Step-by-step explanation:
The question about the ages of 10 boys on a soccer team requires analyzing measures of center (mean, median, mode) and understanding the effects of outliers on these measures. When examining the given information, it is revealed that the mean age is 7.7 years, the median age is 7.5 years, and the mode is 7 years. This implies that most boys on the team are 7 years old, the center of the age data is about 7.5 to 7.7 years old, and the distribution of ages is possibly right-skewed since the mean is higher than the median.
Regarding the initial statements:
- All players' ages fall within 2 years of each other, which might be checked against the provided data.

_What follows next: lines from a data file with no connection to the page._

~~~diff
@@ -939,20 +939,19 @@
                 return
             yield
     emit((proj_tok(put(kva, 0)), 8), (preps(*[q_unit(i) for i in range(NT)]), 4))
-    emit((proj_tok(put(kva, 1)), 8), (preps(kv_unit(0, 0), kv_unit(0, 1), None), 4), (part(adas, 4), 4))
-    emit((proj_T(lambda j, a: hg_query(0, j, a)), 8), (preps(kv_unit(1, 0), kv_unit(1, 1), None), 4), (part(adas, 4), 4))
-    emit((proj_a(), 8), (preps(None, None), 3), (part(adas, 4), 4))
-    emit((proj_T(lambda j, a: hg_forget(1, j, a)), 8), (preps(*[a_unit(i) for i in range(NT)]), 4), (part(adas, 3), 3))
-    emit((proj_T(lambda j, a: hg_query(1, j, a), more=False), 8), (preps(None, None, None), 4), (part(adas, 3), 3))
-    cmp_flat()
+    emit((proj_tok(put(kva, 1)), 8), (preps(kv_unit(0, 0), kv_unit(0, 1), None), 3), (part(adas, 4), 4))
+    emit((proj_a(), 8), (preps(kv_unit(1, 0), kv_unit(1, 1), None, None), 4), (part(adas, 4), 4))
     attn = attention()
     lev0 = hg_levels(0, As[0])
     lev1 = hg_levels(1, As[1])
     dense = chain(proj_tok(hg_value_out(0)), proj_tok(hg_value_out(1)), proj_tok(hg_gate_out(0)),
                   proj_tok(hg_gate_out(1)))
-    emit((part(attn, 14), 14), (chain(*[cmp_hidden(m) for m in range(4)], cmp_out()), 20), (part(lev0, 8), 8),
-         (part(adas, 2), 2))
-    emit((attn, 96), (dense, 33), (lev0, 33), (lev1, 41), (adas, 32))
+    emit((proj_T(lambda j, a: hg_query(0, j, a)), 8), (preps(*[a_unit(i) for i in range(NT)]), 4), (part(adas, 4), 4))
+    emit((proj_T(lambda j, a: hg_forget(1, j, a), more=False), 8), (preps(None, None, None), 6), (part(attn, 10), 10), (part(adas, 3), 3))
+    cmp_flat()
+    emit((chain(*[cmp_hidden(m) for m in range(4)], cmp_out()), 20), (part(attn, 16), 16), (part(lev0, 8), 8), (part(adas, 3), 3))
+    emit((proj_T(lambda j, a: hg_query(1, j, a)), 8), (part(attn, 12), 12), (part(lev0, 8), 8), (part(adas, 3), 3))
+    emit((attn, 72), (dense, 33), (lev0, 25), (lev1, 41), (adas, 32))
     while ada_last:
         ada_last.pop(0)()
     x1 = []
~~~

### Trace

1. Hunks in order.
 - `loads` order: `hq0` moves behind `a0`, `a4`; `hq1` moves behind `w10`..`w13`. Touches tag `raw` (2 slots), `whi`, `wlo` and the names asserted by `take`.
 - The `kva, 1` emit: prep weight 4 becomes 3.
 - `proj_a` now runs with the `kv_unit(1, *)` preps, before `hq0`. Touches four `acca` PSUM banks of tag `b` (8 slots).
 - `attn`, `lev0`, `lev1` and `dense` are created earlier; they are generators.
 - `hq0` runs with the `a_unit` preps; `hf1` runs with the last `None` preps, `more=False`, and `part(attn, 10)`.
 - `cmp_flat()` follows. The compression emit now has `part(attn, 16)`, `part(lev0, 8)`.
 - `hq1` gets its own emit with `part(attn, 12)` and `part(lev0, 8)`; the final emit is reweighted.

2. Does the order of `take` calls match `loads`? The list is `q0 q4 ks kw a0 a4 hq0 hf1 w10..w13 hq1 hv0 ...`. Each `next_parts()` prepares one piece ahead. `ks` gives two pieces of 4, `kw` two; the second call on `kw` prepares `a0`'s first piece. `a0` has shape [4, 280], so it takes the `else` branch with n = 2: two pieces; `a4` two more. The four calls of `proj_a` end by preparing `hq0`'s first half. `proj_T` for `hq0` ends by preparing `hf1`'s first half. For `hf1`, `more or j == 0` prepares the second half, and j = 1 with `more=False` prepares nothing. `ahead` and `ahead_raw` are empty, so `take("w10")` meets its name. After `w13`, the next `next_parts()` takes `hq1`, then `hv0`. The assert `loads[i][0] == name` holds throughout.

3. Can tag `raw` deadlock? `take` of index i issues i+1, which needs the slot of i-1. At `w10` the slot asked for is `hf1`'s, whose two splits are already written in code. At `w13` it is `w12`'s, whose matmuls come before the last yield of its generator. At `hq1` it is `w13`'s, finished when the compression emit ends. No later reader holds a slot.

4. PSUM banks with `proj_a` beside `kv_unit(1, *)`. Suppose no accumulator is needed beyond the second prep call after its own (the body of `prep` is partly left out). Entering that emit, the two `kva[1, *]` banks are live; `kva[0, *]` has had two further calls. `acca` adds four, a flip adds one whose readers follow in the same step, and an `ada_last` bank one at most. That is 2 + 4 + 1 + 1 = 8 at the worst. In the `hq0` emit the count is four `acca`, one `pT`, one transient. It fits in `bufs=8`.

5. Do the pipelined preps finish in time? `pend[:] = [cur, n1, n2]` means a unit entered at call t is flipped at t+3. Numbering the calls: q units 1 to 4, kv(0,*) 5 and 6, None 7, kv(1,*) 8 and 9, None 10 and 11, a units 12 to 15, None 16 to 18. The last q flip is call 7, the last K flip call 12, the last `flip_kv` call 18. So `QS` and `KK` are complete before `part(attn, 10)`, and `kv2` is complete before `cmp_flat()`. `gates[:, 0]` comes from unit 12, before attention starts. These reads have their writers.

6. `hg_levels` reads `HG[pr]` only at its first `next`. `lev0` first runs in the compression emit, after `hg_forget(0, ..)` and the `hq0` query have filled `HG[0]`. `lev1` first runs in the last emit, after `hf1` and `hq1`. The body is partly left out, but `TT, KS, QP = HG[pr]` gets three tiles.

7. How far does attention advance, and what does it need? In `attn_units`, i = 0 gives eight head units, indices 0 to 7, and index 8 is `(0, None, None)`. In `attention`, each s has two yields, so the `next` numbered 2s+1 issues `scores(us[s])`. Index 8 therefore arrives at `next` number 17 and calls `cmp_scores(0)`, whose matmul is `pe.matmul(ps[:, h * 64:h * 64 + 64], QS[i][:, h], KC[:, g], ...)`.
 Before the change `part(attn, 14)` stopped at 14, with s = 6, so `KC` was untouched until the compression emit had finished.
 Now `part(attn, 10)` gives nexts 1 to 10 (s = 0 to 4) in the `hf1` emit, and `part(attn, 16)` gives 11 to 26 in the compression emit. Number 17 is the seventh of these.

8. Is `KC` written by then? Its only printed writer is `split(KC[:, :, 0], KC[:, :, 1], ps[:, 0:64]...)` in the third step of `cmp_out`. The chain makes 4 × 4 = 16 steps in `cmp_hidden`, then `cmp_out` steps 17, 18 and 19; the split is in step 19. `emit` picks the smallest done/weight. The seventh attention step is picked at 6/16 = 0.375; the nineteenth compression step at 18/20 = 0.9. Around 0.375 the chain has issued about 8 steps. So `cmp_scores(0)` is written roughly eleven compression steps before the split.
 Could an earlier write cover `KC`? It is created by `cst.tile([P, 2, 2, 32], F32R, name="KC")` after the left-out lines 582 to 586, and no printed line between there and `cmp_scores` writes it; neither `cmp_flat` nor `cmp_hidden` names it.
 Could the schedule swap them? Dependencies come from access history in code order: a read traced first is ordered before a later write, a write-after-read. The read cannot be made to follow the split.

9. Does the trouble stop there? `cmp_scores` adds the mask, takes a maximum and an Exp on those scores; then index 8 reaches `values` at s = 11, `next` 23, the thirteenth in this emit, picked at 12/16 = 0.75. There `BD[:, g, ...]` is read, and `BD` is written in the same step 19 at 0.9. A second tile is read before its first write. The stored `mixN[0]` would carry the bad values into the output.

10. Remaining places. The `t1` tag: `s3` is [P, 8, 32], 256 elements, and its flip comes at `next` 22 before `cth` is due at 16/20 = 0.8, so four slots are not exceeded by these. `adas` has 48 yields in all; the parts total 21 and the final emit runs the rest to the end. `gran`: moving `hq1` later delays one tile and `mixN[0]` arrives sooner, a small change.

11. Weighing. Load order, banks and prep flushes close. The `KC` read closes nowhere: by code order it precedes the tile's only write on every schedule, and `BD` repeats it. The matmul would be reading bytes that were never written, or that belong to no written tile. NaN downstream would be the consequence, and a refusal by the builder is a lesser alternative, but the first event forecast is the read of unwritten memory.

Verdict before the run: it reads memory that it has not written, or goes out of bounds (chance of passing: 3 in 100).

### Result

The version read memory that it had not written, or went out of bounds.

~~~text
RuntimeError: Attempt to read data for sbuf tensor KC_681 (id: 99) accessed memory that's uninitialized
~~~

- The difference between the mean and median is not exactly 2, so statement 2 is incorrect.
- The mean and median are close, indicating they both represent the center of the data set well, as supported by statement 3.
- Presence of an outlier (age 8) suggests the mean may not be the best measure of center, supporting statement 4.
- The statement that the most common age is 7 correlates with the mode, confirming statement 5 is correct.
Each conclusion about the dataset must be directly checked against the provided data, which is essential before confirming the accuracy of the statements.